ASSIGNMENT:
Using the entries that follow, write out the line containing "1. The hunks", the line containing "- PE moves c_in", and every line between them, exactly and nothing else.

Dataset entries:

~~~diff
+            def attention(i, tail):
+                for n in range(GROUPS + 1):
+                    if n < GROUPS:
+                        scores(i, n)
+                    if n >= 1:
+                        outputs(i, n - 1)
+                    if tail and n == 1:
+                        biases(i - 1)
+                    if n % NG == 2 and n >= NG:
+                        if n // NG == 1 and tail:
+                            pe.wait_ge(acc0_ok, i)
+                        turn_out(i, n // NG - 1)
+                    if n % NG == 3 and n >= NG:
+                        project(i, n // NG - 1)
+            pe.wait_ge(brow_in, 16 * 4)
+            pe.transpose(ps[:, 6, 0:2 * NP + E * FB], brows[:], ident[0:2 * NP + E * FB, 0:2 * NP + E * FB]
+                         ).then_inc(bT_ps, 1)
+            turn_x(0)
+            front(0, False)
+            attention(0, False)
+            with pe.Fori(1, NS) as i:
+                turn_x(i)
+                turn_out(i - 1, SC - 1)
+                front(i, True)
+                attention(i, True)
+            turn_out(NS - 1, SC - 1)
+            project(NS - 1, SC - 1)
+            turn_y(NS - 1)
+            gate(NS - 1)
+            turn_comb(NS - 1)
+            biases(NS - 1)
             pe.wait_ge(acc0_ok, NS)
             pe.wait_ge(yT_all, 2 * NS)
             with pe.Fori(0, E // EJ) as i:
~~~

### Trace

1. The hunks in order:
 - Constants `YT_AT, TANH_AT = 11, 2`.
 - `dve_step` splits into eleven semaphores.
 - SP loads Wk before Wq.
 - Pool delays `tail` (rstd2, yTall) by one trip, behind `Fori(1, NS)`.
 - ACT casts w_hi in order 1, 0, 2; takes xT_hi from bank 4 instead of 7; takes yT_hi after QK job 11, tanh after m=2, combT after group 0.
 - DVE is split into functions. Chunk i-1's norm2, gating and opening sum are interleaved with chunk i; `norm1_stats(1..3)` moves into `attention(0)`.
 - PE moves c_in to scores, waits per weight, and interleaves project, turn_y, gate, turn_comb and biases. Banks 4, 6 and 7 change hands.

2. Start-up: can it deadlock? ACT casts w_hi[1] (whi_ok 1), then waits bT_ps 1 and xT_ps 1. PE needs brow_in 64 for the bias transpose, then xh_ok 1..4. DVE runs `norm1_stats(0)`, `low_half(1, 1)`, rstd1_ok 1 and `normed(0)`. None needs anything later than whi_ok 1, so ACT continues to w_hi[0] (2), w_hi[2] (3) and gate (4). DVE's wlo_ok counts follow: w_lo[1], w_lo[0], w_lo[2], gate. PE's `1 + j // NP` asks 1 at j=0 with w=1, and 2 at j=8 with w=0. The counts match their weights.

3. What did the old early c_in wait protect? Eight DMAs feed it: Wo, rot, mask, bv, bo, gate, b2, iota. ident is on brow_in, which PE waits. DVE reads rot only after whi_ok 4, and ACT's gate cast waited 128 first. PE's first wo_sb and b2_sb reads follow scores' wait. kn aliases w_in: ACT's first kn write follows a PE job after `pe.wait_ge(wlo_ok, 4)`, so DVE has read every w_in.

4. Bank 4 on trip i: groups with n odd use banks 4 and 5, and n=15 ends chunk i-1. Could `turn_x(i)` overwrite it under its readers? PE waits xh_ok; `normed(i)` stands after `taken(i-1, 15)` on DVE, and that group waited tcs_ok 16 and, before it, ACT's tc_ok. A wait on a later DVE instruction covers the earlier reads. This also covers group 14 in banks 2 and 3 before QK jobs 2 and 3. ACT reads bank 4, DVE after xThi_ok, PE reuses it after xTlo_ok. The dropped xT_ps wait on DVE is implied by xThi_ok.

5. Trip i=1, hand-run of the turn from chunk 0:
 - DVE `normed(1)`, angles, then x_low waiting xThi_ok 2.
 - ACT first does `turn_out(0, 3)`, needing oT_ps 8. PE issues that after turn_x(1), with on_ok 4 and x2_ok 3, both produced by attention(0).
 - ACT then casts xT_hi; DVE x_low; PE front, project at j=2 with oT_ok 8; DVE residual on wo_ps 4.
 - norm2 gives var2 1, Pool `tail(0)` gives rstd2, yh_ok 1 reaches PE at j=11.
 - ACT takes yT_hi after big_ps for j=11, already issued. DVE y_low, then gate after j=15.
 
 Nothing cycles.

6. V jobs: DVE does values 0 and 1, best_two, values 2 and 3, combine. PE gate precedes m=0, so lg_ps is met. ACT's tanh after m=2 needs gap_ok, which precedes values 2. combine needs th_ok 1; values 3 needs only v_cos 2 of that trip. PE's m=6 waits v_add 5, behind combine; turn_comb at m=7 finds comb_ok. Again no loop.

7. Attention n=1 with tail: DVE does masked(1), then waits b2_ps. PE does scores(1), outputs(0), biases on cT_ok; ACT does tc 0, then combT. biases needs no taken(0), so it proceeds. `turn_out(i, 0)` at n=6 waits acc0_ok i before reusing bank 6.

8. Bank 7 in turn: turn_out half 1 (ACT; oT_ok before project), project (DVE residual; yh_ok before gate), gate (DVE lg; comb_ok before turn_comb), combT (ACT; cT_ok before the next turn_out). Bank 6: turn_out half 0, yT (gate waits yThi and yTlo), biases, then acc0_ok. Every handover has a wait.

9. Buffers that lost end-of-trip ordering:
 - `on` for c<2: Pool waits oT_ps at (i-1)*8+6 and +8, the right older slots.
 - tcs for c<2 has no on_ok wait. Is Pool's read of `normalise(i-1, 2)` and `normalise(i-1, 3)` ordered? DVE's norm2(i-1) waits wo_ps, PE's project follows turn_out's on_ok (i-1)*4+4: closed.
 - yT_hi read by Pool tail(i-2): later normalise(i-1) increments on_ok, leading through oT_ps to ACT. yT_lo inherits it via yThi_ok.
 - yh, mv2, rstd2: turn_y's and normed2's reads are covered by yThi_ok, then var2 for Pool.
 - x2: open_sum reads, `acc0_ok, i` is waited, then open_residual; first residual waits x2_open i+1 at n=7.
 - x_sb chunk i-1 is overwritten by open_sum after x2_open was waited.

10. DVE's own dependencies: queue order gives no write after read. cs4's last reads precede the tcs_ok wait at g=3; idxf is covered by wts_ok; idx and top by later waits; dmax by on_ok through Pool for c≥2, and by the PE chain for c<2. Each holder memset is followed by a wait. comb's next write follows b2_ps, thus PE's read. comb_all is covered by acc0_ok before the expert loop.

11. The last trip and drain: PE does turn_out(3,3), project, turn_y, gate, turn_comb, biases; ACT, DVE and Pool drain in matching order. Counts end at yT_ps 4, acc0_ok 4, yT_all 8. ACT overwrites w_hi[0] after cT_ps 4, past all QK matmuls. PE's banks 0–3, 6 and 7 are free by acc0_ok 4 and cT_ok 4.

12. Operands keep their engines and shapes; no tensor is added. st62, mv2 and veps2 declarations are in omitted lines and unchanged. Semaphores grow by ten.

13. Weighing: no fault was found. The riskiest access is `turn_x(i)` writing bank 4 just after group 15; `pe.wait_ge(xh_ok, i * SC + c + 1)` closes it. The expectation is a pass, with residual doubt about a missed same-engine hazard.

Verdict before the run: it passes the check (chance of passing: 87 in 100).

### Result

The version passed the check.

EXPECTED ANSWER:
1. The hunks in order:
 - Constants `YT_AT, TANH_AT = 11, 2`.
 - `dve_step` splits into eleven semaphores.
 - SP loads Wk before Wq.
 - Pool delays `tail` (rstd2, yTall) by one trip, behind `Fori(1, NS)`.
 - ACT casts w_hi in order 1, 0, 2; takes xT_hi from bank 4 instead of 7; takes yT_hi after QK job 11, tanh after m=2, combT after group 0.
 - DVE is split into functions. Chunk i-1's norm2, gating and opening sum are interleaved with chunk i; `norm1_stats(1..3)` moves into `attention(0)`.
 - PE moves c_in to scores, waits per weight, and interleaves project, turn_y, gate, turn_comb and biases. Banks 4, 6 and 7 change hands.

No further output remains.